"Здоровье" у него действительно было отменное. От такого удара - можно и не встать.
Однако окончательно уйти я не успел (да и куда было уходить из своей же квартиры?). Зазвонил телефон, и, сняв трубку, я услышал голос своего старинного приятеля - Розенблюма. Семен Самуилович спрашивал разрешения (позвони кто в дверь - я бы никогда не открыл. И все мои знакомые, знали, эту мою "особенность") "приехать". Пытаясь поймать в зеркале Панина (который уже сидел, но еще качал головой, приходя в себя),-- я сказал Розенблюму, - что жду его. А уже через десять минут (Семен Самуилович, как оказалось, звонил из ближайшего к моему дому телефона-автомата) раздался звонок в дверь.
Панину еще окончательно не удалось прийти в себя. А потому мне пришлось, вкратце, поведать Розенблюму - о состоявшемся между нами споре. Опустив,-- физическое разрешение его.
К моему (да и к Панину тоже) удивлению, Семен Самуилович довольно быстро разрешил наш спор. Причем так, что каждый из нас, не только остался при своем мнении, но и у каждого -- сложилось впечатление, что другой - принял его сторону.
Розенблюм же, как всегда оставался сторонним наблюдателем. Но это, так сказать, была его некая индивидуальная особенность...
Семену Самуиловичу Розенблюму было сорок лет. Был он среднего роста, кряжистый, чуть лысоватый, носил очки с толстенными линзами, заключенными в какую-то немыслимую оправу. Почти круглогодично Розенблюм ходил в костюме - "тройке"; быть может только, в зависимости от сезона,-- набрасывая сверху - то плащ, то пальто.
Речь его всегда отличалась литературной изысканностью; голос был, что называется, "поставлен" (за плечами - филфак МГУ и высшие режиссерские курсы). Род занятий... Впрочем, тут, быть может, следовало остановиться чуть подробнее.
В свое время, закончив свой первый вуз, Семен Самуилович решил, было, остаться в аспирантуре; но почти неожиданно для него, высланную в ряд издательств рукопись написанного им романа, приняли сразу несколько из них; а потом еще позвонили с Мосфильма, предложив написать сценарий (по книге) для - как заверили -- уже запланированного фильма.
В итоге, меньше чем за две недели, роман (который чуть позже, был не только благополучно издан, но и переведен на несколько языков) был переделан в сценарий; и по нему - снят фильм.
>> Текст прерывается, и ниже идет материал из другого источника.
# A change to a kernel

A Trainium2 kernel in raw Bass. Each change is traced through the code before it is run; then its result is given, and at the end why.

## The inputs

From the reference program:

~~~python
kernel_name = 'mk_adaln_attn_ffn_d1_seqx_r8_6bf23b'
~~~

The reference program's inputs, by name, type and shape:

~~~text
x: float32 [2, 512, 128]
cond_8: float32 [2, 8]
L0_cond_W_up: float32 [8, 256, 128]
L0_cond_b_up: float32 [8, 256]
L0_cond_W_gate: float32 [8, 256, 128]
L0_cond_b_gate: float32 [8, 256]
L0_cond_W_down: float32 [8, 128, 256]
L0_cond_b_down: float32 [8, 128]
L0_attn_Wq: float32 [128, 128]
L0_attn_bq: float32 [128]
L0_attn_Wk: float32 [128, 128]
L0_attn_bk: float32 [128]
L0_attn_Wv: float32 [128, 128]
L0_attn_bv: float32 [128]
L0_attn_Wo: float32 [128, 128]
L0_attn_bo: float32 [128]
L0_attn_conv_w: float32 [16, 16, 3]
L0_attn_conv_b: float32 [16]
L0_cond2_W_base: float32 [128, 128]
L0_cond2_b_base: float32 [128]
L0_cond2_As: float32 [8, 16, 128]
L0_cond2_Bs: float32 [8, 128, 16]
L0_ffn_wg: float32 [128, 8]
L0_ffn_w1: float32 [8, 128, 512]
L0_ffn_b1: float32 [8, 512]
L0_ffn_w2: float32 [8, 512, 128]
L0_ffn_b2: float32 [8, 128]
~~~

Причем, столь неожиданно открывшийся для Розенблюма, кинематограф его настолько захватил, что Семен Самуилович принял решение идти на режиссерские курсы, а по окончании оных - еще и снял несколько фильмов. Уже сам.
И вот, как раз, в то время, когда, начинавшаяся "слава", вот-вот уже готова была сделать из него знаменитость, Розенблюм принимает совсем неожиданное решение, и начинает хлопотать (времена еще были "советские") об эмиграции, как он выразился, на "историческую родину".
Просьбу (на удивление быстро) удовлетворяют, и Семен Самуилович оказывается в Израиле. Там Розенблюм,- до сих пор не знаю, как это ему удалось, - открывает собственную кинокомпанию; а еще через время - и свое издательство.
Дела, как вроде как, шли успешно (а то и более чем), но только случилось одно "но", которое, как оказалось, вскоре перечеркнуло его "бизнесменскую" (как с давнишней грустью в глазах шутил он) "карьеру". Ибо Розенблюм, внезапно, потерял способность "писать".
Долгими часами, просиживал он над одной единственной строчкой; которую вскоре и зачеркивал. А "новая",-- уже не шла...
Сопоставив успех "одного", с исчезновением "другого",- Семен Самуилович продает бизнес, подсчитывает, что полученных денег ему хватит на пару десятков лет спокойной литературной работ, покупает уже было домик на берегу Атлантического океана (заодно, подумывая, и сменить гражданство), как только неожиданно понимает, что, "по настоящему",-- может писать только в России.
-- И у тебя вновь стало получаться? - не удержался, внимательно слушавший рассказ, Панин от вопроса.
-- "Сочинять", он имеет в виду "сочинять",-- пояснил я, видя как недоуменно вскинул брови Розенблюм.
-- А, сочинять?! - задумался он. - Да нет. Пока не получается,-- признался Семен Самуилович. И в глазах его появилась такая боль, что мы, перемигнувшись (былой конфликт забылся как-то сам собой), промолчали.